In the next decade, another polymath, John von Neumann, at the Princeton Institute for Advanced Study, started working on an operational computer that borrowed from Turing's idea, except it would use random access memory instead of infinite tape to hold the data and operational programs. Called MANIAC (Mathematical Analyzer, Numerator, Integrator, and Computer), it was among the first modern computers ever built and was operational in 1952. MANIAC used what is now called the Von Neumann architecture, the model for all computers today.
Returning to Britain after his time at Princeton, Turing worked on another project to build a computer that used these concepts, called the Automatic Computing Engine (ACE), and pioneered the idea of a stored memory machine, which would become a vital part of the Von Neumann architecture.
As well as sparking the field of computer science, the impact his work had on cracking encryption may ultimately have also saved Great Britain from becoming a German colony. People have argued that Turing's work defining computers was essential to his success in breaking the encryption generated by Germany's Enigma machine -- work that helped bring World War II to an end.
"By today's definitions, the Enigma was an analog computer. What he [and his team] built was much closer to [the operations] of a digital computer," Rensselaer's Hendler explained. "Essentially he showed the power of digital computing in attacking this analog problem. This really changed the whole way that the field thought about what computers could do."
Having defined computational operations, Turing went on to play a fundamental role in defining artificial intelligence -- or computer intelligence that mimics human thinking. In 1950, he authored a paper that offered a way to determine if a computer possessed human intelligence. The test involves a person having an extended conversation with two hidden entities, a computer and a man pretending to be a woman. ("In both cases he wanted pretending," Hendler explained.) If the person can't determine which party is the computer, the machine can be said to think like a human.
"He wanted to put human and computing on equal footing," Hendler said. "Language is a critical skill for humans because it requires understanding and context. If a computer showed that level of understanding then you wouldn't notice the difference."
The test "has the advantage of drawing a fairly sharp line between the physical and the intellectual capacities of a man," Turing wrote in the original paper.
As IBM's Brown noted, Turing's legacy is still strongly felt today. In his mathematics work, he showed that "there exists problems that no decision process could answer," Hendler said. In terms of computers, this means, "You could never prove for all complicated computer programs that they are correct," Hendler said. "You could never write a computer program that could debug all other computer programs."
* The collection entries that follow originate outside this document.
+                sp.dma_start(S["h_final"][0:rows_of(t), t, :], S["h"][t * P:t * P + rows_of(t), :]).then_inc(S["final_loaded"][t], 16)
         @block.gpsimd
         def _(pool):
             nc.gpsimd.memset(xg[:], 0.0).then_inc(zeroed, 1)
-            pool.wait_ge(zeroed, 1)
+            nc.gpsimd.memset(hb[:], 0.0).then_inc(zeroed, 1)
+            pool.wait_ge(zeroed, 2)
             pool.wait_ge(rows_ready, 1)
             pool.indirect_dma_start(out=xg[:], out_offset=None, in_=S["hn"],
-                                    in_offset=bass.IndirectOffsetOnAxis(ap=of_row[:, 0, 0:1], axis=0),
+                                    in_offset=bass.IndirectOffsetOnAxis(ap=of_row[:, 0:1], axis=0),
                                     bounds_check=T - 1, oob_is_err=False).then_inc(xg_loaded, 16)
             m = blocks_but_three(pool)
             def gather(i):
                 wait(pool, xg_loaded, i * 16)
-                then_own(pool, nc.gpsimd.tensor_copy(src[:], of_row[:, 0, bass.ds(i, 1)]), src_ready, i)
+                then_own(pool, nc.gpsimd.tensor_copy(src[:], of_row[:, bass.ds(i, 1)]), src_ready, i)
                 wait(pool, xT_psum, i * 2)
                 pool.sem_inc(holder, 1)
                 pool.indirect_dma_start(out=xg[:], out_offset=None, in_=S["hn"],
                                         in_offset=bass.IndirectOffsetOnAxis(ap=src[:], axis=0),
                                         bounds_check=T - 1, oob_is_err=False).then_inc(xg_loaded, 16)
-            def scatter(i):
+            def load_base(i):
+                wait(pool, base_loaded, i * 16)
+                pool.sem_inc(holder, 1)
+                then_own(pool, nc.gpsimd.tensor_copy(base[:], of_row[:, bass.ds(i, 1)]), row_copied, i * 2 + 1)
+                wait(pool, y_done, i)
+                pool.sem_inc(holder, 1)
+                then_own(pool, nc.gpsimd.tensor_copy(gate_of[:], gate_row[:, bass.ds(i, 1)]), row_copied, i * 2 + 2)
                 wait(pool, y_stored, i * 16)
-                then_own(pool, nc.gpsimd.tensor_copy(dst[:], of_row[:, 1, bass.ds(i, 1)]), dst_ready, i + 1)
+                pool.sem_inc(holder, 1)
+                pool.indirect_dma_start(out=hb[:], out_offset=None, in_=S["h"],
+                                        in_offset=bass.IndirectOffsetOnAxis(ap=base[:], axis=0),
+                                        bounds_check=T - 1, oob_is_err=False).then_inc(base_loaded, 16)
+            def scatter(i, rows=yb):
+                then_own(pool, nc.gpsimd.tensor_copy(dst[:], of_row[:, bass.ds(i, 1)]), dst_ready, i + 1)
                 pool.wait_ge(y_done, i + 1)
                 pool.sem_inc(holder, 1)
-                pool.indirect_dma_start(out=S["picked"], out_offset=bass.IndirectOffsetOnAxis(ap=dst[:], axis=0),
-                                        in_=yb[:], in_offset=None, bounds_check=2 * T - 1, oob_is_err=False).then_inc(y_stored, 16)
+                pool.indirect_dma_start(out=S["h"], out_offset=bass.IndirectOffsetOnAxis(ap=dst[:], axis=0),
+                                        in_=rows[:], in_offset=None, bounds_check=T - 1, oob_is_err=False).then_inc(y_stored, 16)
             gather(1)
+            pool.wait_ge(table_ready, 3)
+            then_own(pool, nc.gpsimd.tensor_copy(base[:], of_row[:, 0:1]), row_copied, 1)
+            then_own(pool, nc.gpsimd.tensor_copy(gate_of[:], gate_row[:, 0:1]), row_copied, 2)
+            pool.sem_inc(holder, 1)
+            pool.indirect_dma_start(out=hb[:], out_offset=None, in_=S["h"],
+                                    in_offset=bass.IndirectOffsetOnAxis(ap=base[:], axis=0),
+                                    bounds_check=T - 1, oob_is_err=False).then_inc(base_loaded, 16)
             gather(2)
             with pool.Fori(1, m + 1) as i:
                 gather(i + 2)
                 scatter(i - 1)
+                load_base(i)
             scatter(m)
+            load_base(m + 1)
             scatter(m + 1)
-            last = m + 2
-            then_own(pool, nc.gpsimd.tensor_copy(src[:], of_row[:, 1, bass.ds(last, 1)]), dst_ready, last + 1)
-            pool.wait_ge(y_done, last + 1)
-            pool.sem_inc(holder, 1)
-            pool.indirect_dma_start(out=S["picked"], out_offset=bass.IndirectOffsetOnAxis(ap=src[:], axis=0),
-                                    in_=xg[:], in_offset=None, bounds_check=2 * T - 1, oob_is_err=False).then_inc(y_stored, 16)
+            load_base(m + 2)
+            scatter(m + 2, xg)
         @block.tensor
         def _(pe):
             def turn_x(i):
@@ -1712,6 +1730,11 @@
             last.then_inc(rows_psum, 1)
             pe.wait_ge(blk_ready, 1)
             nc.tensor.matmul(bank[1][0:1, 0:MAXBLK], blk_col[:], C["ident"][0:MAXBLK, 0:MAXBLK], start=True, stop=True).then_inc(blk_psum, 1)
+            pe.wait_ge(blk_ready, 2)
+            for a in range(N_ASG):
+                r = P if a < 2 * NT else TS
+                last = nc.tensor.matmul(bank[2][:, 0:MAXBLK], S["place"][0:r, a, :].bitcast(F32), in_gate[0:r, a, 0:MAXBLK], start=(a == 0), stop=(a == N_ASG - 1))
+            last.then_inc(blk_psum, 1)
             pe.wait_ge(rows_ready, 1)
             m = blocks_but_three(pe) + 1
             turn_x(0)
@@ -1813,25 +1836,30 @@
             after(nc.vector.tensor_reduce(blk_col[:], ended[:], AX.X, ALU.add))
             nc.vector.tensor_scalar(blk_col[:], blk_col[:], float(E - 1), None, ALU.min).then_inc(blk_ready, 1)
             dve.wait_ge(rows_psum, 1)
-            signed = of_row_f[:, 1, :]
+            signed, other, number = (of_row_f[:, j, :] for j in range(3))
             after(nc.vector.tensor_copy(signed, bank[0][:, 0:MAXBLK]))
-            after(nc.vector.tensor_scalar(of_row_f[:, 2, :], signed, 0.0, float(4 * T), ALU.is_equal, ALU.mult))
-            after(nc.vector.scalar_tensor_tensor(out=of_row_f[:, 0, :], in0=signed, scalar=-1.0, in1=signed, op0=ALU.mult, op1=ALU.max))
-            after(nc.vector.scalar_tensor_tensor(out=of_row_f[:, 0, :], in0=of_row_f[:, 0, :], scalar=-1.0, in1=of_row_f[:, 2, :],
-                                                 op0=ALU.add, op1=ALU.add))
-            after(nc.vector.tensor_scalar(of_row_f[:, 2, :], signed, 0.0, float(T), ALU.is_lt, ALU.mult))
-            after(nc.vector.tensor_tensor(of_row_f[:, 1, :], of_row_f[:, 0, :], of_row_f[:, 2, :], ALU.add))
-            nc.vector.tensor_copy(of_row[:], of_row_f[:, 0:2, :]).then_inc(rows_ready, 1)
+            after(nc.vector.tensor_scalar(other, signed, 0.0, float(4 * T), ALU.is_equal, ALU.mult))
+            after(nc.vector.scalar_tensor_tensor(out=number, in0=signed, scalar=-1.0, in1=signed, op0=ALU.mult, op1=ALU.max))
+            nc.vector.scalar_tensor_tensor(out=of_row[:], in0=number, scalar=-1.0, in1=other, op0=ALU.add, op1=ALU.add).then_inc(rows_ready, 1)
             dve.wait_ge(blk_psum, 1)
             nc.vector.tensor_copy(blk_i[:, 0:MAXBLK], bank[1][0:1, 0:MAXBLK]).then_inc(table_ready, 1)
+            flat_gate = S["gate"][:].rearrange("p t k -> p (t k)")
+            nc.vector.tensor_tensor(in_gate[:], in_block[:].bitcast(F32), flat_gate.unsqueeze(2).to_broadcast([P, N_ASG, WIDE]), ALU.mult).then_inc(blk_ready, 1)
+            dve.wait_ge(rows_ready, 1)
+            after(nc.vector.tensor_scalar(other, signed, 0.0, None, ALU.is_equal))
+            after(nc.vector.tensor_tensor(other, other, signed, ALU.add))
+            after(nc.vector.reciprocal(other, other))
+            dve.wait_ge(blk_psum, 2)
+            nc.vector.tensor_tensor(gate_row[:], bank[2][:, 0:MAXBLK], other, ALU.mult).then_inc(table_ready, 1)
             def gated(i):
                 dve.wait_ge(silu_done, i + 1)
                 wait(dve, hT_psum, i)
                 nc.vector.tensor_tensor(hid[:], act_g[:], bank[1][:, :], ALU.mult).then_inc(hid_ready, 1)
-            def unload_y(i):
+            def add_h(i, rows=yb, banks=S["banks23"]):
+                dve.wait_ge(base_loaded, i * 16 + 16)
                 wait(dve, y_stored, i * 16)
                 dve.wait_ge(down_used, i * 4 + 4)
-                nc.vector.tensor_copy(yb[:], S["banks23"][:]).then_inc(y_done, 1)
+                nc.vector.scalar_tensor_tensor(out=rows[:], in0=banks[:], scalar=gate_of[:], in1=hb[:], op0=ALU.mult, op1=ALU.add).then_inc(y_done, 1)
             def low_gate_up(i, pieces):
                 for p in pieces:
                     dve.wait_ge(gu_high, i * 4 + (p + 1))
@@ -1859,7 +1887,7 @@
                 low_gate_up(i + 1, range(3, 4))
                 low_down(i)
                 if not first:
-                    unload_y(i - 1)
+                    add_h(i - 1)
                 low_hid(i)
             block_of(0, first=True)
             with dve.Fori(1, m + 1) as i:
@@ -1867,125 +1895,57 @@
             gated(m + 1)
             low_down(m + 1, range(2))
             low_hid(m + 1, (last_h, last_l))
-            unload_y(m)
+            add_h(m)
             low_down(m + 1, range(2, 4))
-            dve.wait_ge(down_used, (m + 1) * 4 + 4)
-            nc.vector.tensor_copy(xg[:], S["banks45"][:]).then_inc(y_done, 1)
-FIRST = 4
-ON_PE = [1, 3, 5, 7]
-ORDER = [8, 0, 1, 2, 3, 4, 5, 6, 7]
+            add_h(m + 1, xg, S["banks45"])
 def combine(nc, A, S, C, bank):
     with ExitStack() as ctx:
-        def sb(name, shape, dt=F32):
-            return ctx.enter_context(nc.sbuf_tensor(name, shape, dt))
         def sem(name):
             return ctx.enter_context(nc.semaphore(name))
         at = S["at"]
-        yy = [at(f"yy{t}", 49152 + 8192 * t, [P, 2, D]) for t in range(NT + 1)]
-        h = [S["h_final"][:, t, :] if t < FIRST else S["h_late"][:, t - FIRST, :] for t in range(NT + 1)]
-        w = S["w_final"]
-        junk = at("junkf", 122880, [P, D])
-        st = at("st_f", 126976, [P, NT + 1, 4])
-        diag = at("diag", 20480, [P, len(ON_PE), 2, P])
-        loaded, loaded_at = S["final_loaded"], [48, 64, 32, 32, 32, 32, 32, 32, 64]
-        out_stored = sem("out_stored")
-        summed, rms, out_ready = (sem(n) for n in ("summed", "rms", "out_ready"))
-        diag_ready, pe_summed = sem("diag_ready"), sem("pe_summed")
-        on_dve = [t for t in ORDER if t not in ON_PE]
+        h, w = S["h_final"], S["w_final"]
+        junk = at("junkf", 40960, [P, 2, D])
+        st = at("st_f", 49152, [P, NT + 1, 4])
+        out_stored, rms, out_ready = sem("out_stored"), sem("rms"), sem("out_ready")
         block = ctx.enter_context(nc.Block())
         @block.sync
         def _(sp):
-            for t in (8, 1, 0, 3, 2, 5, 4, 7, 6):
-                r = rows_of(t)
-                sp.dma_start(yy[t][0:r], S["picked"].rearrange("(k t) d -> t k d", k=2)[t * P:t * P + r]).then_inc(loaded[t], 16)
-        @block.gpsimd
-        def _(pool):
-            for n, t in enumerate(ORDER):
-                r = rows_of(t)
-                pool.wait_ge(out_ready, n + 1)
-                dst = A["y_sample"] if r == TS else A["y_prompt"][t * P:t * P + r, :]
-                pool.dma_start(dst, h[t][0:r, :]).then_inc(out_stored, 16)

But far from restricting progress of computer science, the knowledge of such inconclusiveness paved the way for building previously unimagined technologies. It allowed engineers to create immensely helpful services such as Internet search engines, despite knowing that the answers such services were to provide would not always be complete.
"You have people who say we should never build a computing system unless we can prove it is secure. Those of us who understand Turing say, 'Well, you can't.' So you must start proving some approximation of secure, which starts a very different conversation," Hendler said.
And despite numerous attempts to beat the Turing Test, it still hasn't been done, except within the most limited of topics. That means we will likely be working to meet Turing's benchmarks for years to come.
"You can't say, 'Siri. How are you today?' and expect it to go on from there in any interesting way," Hendler said.